Shelterforce recently learned of the deaths of two important figures in the tenants rights world, Joan Pransky and Michael McKee. Pat Morrissy, a co-founder of Shelterforce, and Miriam Axel-Lute, its editor in chief, offer appreciations of Pransky and McKee’s lives and work.
Joan Pransky: Lawyer and Organizer in New Jersey
Joan Pransky, New Jersey’s most sought-after tenant lawyer, died on Oct. 22 at the age of 79. Pransky, a resident of Montclair, New Jersey, was a tireless advocate for tenants’ rights and an early member of the Shelterforce Collective, the group of tenant activists who started this publication in the mid-1970. She played a pivotal role in the growth of the tenant movement in New Jersey and the advancement of tenant protections written into state law. She was a unique blend of a sharp, creative, and persistent lawyer and a community organizer.
Pransky defended municipal rent ordinances all over the state from legal attacks by landlords and the real estate industry. She represented tenant groups against greedy landlords who made end runs around the law trying to displace poor and working-class tenants. She authored municipal ordinances requiring emergency repairs and landlord security deposits.
Pransky was a fierce tenant advocate, and as such was a target for a particularly biased judge who harassed poor tenants and their Legal Services lawyers. She worked successfully with tenant leaders to see that judge’s term come to an early end.
In 1973, fresh out of law school, Pransky joined the Housing Unit at Essex Newark Legal Services, a specialized group of tenant lawyers who worked to empower tenant leaders and their tenant organizations. Pransky became a board member, and then vice president and legal counsel, of the New Jersey Tenant Organization and served as an adviser to New Jersey Citizen Action, a statewide labor and community coalition. She guided law students at Seton Hall and Rutgers law schools in how to effectively represent tenants and empower them at the same time.

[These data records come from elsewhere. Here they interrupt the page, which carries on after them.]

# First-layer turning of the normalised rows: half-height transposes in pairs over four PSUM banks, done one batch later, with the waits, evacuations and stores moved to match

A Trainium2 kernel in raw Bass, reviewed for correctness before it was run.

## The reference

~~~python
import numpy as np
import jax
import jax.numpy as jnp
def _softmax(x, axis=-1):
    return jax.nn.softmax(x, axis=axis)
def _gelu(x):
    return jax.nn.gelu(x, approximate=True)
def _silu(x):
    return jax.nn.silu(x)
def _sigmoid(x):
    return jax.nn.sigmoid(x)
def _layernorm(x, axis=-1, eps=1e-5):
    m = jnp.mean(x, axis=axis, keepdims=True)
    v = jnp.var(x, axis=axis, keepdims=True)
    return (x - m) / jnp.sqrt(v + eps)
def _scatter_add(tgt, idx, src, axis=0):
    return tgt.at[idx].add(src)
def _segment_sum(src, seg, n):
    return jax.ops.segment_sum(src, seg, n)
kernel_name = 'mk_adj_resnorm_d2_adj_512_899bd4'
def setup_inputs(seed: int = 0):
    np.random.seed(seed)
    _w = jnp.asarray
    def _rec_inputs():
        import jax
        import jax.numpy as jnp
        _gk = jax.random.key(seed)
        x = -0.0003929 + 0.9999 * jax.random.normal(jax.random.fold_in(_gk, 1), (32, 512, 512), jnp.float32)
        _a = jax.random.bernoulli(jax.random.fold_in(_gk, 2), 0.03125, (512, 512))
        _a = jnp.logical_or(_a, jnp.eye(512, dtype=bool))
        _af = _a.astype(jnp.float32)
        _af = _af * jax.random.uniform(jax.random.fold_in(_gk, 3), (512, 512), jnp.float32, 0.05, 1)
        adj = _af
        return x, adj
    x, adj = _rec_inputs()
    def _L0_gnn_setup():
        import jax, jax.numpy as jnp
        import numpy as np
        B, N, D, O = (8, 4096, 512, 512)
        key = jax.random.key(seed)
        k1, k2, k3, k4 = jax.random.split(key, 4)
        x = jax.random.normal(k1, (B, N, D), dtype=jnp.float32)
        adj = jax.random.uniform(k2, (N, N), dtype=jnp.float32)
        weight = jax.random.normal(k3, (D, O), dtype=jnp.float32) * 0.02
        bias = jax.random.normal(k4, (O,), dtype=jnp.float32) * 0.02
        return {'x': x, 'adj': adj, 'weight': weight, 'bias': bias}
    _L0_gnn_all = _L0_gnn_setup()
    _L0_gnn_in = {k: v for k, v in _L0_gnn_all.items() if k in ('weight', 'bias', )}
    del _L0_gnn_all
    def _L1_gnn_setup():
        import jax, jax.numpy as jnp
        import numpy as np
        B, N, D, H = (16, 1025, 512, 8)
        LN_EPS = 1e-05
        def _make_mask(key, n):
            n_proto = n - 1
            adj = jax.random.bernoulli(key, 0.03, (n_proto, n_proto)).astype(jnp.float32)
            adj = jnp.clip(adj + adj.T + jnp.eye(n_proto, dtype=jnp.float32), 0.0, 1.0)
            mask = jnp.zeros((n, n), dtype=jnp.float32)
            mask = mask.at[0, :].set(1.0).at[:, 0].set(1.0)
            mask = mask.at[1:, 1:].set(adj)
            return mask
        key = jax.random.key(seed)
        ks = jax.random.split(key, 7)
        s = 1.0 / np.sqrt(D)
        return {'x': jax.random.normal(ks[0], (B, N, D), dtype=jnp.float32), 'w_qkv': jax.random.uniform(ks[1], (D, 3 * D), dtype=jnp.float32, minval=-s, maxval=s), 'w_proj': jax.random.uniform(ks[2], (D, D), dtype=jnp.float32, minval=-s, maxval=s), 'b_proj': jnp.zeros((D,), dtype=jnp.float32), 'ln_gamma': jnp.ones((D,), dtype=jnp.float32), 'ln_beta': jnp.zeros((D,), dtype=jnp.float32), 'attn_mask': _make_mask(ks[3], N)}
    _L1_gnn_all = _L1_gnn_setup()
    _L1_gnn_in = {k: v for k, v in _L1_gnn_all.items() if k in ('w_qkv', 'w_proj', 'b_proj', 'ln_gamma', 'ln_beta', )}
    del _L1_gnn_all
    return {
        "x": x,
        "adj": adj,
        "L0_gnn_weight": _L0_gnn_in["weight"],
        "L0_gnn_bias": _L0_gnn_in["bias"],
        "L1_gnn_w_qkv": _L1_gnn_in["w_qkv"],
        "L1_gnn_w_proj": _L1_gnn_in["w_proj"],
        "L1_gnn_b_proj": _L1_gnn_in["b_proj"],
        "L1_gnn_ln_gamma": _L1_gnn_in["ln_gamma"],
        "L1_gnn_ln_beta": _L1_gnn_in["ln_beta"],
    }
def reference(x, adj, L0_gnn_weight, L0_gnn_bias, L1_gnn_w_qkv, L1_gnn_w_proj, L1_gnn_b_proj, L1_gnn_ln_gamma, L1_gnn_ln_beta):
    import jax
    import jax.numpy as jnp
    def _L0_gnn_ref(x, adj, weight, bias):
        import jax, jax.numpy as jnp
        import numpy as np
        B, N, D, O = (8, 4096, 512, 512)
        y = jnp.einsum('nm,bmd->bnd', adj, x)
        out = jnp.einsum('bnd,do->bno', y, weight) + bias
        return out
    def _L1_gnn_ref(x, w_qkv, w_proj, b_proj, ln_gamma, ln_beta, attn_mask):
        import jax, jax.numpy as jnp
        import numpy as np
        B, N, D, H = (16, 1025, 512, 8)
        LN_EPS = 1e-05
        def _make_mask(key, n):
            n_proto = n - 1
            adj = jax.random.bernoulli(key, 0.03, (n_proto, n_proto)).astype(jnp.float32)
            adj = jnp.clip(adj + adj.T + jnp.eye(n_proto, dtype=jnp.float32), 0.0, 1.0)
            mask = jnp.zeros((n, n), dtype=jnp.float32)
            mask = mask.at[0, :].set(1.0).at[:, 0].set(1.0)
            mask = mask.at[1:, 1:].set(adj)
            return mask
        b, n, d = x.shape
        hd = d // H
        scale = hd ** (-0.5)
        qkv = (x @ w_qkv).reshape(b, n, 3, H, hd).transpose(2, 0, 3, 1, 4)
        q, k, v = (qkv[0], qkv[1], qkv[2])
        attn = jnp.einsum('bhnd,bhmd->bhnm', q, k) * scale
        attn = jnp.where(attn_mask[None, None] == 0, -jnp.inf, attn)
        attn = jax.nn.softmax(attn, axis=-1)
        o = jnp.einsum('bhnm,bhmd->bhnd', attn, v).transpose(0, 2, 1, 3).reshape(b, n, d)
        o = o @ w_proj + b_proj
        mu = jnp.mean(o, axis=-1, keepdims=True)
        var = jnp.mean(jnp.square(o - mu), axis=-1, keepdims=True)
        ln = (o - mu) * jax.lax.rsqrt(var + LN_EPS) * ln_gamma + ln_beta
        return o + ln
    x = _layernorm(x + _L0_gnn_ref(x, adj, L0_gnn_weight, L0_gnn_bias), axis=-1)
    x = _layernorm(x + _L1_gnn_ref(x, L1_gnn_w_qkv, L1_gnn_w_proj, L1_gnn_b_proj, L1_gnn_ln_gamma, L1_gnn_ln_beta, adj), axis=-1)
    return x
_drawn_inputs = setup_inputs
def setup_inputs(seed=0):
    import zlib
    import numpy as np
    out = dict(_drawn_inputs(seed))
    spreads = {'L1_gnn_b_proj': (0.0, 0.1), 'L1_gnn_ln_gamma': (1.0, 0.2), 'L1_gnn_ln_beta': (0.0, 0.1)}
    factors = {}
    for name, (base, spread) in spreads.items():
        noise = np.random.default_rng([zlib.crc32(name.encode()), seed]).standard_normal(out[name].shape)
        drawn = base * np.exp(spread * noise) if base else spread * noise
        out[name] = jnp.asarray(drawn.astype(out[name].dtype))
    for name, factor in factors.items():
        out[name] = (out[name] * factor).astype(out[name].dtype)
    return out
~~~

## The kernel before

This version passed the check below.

Pransky worked closely with Shelterforce’s founders in Orange and East Orange, New Jersey, as they organized with tenants, and she authored articles for the publication in its early years.

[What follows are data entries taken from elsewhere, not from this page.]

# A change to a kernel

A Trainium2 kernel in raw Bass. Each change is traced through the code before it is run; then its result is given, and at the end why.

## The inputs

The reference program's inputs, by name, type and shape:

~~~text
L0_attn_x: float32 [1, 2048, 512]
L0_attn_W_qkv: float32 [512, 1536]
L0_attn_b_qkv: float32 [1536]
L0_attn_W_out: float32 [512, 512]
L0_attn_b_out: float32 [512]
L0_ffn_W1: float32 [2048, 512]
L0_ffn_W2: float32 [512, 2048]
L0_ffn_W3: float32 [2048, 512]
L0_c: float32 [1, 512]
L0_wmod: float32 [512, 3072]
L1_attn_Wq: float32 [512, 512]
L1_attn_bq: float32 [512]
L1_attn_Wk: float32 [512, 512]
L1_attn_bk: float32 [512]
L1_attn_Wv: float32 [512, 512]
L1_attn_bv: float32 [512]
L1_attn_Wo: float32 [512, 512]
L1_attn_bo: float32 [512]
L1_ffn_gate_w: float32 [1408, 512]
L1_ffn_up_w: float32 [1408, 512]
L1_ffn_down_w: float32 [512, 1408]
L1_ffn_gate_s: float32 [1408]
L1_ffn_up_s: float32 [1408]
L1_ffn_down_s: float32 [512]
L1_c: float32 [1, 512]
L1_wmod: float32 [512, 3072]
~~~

Pransky never gave up defending tenants after most of her comrades had retired. She was a loyal friend to all the organizers and advocates she worked with over the decades and left an indelible imprint on New Jersey’s movement for better housing. She will be missed by so many.
—Patrick Morrissy, a co-founder of Shelterforce and the author of Staking Our Claim: The Fight for Better Housing in the 1970s.

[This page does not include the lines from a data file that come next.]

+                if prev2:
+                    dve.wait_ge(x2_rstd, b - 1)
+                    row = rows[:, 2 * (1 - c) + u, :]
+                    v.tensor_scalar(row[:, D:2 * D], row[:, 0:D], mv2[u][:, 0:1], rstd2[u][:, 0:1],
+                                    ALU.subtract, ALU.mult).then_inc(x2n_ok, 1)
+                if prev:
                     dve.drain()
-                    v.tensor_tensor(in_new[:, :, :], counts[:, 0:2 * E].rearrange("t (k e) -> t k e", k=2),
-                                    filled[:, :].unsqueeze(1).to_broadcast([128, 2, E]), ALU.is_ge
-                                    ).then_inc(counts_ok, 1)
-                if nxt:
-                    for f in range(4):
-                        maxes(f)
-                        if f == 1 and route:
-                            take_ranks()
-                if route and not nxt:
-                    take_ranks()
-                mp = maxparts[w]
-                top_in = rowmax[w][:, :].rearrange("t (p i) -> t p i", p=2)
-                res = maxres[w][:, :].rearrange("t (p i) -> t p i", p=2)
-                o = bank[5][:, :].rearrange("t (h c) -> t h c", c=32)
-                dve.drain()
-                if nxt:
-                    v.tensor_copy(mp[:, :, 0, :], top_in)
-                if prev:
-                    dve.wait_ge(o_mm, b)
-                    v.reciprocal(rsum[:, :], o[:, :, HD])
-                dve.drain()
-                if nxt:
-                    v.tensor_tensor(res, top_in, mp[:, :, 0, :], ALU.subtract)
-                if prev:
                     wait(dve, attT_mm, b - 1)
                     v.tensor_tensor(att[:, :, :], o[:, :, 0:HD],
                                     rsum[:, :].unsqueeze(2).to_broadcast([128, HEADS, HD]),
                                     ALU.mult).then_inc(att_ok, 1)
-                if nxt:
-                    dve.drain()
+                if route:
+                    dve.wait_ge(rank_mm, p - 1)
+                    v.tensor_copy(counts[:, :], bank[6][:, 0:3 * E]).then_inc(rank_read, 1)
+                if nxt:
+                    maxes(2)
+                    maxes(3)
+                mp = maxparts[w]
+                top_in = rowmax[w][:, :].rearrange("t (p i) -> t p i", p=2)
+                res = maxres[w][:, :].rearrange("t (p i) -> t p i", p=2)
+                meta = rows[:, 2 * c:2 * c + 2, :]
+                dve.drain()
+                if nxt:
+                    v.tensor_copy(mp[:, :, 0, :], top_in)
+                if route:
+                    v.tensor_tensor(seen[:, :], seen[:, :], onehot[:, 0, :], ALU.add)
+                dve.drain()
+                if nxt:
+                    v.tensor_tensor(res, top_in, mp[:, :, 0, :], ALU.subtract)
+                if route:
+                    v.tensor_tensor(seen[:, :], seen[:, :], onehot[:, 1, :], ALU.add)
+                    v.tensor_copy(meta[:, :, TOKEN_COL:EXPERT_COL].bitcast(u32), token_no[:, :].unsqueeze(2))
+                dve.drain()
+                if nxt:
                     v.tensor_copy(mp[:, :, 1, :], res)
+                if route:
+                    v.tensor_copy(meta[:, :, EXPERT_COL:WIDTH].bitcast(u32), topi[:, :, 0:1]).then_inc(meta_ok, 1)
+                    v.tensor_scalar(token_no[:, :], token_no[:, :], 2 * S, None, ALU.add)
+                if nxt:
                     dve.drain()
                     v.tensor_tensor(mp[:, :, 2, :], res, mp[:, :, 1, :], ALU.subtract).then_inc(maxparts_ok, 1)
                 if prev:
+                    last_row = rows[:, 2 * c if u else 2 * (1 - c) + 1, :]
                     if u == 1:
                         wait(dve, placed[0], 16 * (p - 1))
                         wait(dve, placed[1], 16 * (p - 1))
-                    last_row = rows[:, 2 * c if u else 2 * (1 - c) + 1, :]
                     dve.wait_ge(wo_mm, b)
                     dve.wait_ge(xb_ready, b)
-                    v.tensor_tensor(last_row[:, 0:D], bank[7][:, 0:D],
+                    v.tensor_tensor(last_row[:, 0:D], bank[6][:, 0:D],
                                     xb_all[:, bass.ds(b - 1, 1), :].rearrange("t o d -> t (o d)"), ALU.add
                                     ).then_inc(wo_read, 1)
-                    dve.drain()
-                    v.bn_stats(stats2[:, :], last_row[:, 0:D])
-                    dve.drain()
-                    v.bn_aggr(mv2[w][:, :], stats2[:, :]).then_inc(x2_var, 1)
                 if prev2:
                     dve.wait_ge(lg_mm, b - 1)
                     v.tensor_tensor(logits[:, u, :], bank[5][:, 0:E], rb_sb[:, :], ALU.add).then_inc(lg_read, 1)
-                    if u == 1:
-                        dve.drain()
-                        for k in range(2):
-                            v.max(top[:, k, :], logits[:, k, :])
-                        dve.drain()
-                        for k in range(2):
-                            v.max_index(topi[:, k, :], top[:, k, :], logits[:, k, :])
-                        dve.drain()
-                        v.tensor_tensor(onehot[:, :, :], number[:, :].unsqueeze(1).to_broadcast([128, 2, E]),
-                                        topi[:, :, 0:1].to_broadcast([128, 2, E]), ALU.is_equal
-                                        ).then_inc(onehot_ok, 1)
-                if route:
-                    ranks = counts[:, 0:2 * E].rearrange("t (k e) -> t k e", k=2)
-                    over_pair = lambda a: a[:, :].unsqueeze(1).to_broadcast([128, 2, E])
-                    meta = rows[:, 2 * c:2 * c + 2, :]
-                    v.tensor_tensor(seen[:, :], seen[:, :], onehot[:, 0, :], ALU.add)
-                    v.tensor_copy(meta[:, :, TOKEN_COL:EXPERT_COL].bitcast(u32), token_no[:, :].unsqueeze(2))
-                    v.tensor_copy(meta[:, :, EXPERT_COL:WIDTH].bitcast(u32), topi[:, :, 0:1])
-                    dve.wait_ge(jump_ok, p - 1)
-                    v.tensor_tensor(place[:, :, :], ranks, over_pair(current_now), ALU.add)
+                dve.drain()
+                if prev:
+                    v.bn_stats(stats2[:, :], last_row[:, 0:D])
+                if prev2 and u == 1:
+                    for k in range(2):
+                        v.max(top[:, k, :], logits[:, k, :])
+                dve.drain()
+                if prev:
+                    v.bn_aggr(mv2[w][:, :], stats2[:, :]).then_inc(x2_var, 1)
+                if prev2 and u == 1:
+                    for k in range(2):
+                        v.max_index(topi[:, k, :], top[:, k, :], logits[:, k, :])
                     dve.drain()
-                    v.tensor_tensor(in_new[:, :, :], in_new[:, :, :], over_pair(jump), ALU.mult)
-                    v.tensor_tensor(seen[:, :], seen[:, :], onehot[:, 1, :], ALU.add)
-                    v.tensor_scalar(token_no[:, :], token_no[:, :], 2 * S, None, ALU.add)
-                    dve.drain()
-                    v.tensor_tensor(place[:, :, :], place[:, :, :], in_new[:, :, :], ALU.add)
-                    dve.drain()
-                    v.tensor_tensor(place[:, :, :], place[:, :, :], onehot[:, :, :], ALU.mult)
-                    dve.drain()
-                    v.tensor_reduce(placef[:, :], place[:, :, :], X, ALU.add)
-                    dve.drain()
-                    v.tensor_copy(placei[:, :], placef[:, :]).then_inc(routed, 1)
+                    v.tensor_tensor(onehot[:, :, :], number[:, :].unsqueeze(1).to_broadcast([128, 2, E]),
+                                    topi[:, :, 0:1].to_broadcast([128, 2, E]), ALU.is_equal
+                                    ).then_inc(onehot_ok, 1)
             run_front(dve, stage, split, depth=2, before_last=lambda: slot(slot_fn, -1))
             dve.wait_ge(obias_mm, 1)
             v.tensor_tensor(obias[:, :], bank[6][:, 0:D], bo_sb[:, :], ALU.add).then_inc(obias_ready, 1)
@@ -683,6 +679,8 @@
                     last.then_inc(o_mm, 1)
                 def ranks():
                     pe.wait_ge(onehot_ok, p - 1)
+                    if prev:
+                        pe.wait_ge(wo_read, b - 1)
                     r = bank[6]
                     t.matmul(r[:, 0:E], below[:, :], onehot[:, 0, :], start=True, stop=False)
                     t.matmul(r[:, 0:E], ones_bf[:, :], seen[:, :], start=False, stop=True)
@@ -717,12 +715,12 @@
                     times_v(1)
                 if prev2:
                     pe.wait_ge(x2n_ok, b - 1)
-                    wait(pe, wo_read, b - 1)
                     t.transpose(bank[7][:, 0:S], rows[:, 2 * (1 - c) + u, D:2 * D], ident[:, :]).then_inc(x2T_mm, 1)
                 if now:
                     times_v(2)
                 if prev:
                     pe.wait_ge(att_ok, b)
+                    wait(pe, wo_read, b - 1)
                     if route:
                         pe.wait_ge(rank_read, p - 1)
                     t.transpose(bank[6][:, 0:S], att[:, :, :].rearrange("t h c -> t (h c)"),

Michael McKee: Tenacious New York Tenant Advocate
Michael McKee, who spent more than 50 years in the tenant movement, passed away on Oct. 21 at the age of 85. His work began with a rent strike in his New York City building over a lack of heat, which The New York Times says “culminated in what was hailed in 1977 as the first known collective bargaining agreement between a landlord and tenants.” He went on to be a tenant organizer with both the Metropolitan Council on Housing and the Brooklyn Tenant Union. McKee co-founded New York State Tenants & Neighbors Coalition, and helped to organize and run the state’s Tenants Political Action Committee. He also served on the steering committee for the National Tenants Union, which was organized by Shelterforce leaders in 1980.
Shelterforce co-founder Woody Widrow notes that “Michael was a good friend of Shelterforce.” During the early years of Shelterforce, McKee wrote for a column called “Keeping the Heat On” based on his work with the New York State Tenants and Neighbors Coalition.
McKee’s observations continued to show up in Shelterforce throughout the years. In 1995, then–associate editor Karen Ceraso quoted him in an article on rent control’s future; McKee had written that newly elected New York Gov. George Pataki had a “perfect anti-tenant voting history” in the legislature.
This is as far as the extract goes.